Missing-child alert system soon a reality
Published: Friday | October 24, 2008
Robert Montague, minister of state with responsibility for local government, chaired an inaugural meeting of the committee that was convened at the ministry's office in St Andrew yesterday.
Tentatively called Ananda Alert, the initiative is to be formulated into a Jamaica Child Recovery Strategy and Response programme. The missing-child emergency response system would clone the Amber Alert model in the United States.
Monster
"This came out of a discussion we had at the local government, how we were going to tackle this monster that has beset this country," Montague said.
The highly publicised case of Ananda Dean, an 11-year-old St Andrew girl who disappeared in September after leaving school for home, is the catalyst for the formation of the programme.
The formulation of this national response programme, spearheaded by local government, will work in conjunction with a task force that was established by Prime Minister Bruce Golding last week to review the institutional arrange-ments to care and protect children.
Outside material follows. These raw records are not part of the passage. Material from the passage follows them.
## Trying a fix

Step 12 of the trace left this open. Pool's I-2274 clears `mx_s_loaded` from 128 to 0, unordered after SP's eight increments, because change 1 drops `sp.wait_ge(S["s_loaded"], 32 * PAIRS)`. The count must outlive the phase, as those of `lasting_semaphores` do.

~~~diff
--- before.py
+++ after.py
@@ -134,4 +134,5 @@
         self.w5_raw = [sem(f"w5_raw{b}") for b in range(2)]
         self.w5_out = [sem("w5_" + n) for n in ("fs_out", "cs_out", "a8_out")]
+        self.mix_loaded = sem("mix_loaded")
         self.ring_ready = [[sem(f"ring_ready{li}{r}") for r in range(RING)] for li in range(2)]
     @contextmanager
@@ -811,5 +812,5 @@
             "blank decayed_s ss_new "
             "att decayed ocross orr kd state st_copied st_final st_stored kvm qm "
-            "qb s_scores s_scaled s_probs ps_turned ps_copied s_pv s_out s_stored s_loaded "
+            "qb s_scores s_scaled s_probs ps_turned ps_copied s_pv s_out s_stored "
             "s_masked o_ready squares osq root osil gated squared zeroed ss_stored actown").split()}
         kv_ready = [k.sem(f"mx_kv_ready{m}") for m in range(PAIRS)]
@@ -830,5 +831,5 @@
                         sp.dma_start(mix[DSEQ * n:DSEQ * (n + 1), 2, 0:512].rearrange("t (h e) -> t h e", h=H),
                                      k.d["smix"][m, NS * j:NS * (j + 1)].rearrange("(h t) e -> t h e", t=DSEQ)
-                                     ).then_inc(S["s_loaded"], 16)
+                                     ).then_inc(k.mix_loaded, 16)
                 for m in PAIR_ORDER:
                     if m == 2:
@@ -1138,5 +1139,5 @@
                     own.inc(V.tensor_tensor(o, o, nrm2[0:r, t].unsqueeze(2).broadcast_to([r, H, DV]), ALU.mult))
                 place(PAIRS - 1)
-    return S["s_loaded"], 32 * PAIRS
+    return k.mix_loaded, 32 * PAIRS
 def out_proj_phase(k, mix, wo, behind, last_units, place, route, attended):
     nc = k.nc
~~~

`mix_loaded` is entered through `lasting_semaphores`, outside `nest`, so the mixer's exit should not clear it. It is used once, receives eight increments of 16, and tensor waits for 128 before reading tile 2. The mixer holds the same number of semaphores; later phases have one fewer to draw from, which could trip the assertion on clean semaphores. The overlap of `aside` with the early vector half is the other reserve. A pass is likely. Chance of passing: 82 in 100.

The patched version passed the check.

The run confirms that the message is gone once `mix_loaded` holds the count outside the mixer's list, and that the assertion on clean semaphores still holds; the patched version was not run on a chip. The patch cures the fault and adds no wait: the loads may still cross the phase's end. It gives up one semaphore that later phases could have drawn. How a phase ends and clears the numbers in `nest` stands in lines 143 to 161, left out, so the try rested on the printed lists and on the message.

The junior minister said, local government is best suited to head this programme as it has linkages with various agencies islandwide.
Under the new alert system, once a parent makes a missing-child report to the police, it is envisioned that the police will alert the abduction alert desk to the local authority.
The aim is to launch the programme in November, which is being commemorated as Local Government Month.
Police statistics show that some 63 children have been murdered since January.
Since January at least 737 children have been reported missing — 177 boys and 560 girls.
Of number of children reported missing more than 200 children have not been found.